Lift out, unaltered, the lines of the material below between the line holding "reaches E?** The" and the line holding "the dropped count.", counting both.

***** Exercise materials *****

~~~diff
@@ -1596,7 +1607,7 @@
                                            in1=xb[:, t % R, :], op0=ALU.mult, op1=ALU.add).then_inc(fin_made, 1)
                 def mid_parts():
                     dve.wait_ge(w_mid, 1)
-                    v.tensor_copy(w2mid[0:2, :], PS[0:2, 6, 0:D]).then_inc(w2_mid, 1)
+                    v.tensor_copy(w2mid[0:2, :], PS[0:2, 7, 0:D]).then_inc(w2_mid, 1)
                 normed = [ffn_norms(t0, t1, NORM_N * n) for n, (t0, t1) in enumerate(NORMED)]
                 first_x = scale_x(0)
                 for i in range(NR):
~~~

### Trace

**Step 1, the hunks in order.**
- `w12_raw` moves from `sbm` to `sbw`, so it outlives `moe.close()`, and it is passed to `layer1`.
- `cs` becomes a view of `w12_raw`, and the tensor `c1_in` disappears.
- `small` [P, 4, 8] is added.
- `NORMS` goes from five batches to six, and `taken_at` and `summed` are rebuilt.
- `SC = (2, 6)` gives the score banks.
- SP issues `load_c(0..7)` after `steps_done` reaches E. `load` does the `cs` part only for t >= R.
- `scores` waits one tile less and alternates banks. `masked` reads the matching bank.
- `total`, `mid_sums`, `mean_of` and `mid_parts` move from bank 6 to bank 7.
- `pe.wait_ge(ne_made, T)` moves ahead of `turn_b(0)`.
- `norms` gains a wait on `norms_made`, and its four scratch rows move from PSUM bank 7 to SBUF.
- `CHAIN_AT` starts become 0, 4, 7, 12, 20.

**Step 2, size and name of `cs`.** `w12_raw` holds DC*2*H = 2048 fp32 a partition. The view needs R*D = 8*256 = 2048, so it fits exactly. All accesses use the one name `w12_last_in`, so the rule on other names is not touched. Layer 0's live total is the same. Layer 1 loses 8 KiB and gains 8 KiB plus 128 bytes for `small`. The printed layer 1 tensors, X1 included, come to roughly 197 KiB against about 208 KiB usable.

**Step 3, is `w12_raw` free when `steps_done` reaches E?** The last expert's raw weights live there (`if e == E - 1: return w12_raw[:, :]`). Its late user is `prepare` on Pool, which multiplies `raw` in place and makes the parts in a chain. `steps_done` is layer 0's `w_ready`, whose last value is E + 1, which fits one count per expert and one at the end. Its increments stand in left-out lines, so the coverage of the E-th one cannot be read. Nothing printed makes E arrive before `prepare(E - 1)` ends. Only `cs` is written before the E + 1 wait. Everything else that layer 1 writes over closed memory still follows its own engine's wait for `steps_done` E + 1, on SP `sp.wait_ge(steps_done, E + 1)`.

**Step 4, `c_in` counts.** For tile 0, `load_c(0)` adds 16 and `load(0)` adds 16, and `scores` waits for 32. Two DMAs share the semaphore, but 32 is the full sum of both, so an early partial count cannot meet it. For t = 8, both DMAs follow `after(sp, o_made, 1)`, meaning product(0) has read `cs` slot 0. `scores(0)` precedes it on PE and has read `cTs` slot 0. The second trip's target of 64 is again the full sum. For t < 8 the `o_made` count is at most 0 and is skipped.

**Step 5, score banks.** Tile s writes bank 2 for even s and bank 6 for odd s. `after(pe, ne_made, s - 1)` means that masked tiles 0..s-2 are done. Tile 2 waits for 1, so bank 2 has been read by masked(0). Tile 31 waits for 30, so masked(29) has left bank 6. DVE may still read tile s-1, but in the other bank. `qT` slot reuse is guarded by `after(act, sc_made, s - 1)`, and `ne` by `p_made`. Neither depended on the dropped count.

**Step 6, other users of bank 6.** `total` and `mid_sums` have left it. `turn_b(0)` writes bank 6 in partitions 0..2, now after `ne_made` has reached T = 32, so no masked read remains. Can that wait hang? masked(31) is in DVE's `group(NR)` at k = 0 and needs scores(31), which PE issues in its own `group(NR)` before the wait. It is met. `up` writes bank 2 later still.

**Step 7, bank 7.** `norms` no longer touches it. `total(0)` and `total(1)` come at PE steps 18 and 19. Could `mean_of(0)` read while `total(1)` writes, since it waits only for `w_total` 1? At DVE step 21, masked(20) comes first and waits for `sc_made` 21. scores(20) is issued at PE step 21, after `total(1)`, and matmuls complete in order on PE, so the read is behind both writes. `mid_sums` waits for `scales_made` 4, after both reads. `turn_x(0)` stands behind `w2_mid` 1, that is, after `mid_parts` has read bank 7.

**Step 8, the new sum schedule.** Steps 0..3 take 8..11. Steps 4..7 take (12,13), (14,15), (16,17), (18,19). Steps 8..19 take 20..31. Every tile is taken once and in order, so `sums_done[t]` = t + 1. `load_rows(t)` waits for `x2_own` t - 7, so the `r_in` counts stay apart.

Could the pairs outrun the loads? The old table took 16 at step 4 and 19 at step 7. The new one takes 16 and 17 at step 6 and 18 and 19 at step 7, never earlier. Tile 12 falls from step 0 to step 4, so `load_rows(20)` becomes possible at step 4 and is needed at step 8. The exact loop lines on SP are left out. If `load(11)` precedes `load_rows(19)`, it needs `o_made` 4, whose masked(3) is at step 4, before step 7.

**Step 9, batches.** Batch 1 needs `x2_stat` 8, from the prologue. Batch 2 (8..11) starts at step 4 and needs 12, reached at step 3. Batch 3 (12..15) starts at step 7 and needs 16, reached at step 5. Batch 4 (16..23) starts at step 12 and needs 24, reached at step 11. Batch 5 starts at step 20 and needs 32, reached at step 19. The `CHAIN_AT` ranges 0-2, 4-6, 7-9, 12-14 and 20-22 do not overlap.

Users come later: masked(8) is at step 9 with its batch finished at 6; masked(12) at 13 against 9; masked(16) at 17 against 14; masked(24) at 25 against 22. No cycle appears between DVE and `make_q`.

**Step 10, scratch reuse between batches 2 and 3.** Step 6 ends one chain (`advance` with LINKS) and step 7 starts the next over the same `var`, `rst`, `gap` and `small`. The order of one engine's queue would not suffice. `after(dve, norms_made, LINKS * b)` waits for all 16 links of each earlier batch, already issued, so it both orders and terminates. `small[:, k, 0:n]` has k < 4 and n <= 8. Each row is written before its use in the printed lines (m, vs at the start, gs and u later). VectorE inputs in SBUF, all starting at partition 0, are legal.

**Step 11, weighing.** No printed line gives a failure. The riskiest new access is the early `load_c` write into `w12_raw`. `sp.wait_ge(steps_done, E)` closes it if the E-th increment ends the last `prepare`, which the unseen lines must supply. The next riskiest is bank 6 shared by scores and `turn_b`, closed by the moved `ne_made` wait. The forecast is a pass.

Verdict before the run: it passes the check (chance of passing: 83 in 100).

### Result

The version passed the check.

*****

* **Solved problem**:
**Step 3, is `w12_raw` free when `steps_done` reaches E?** The last expert's raw weights live there (`if e == E - 1: return w12_raw[:, :]`). Its late user is `prepare` on Pool, which multiplies `raw` in place and makes the parts in a chain. `steps_done` is layer 0's `w_ready`, whose last value is E + 1, which fits one count per expert and one at the end. Its increments stand in left-out lines, so the coverage of the E-th one cannot be read. Nothing printed makes E arrive before `prepare(E - 1)` ends. Only `cs` is written before the E + 1 wait. Everything else that layer 1 writes over closed memory still follows its own engine's wait for `steps_done` E + 1, on SP `sp.wait_ge(steps_done, E + 1)`.

**Step 4, `c_in` counts.** For tile 0, `load_c(0)` adds 16 and `load(0)` adds 16, and `scores` waits for 32. Two DMAs share the semaphore, but 32 is the full sum of both, so an early partial count cannot meet it. For t = 8, both DMAs follow `after(sp, o_made, 1)`, meaning product(0) has read `cs` slot 0. `scores(0)` precedes it on PE and has read `cTs` slot 0. The second trip's target of 64 is again the full sum. For t < 8 the `o_made` count is at most 0 and is skipped.

**Step 5, score banks.** Tile s writes bank 2 for even s and bank 6 for odd s. `after(pe, ne_made, s - 1)` means that masked tiles 0..s-2 are done. Tile 2 waits for 1, so bank 2 has been read by masked(0). Tile 31 waits for 30, so masked(29) has left bank 6. DVE may still read tile s-1, but in the other bank. `qT` slot reuse is guarded by `after(act, sc_made, s - 1)`, and `ne` by `p_made`. Neither depended on the dropped count.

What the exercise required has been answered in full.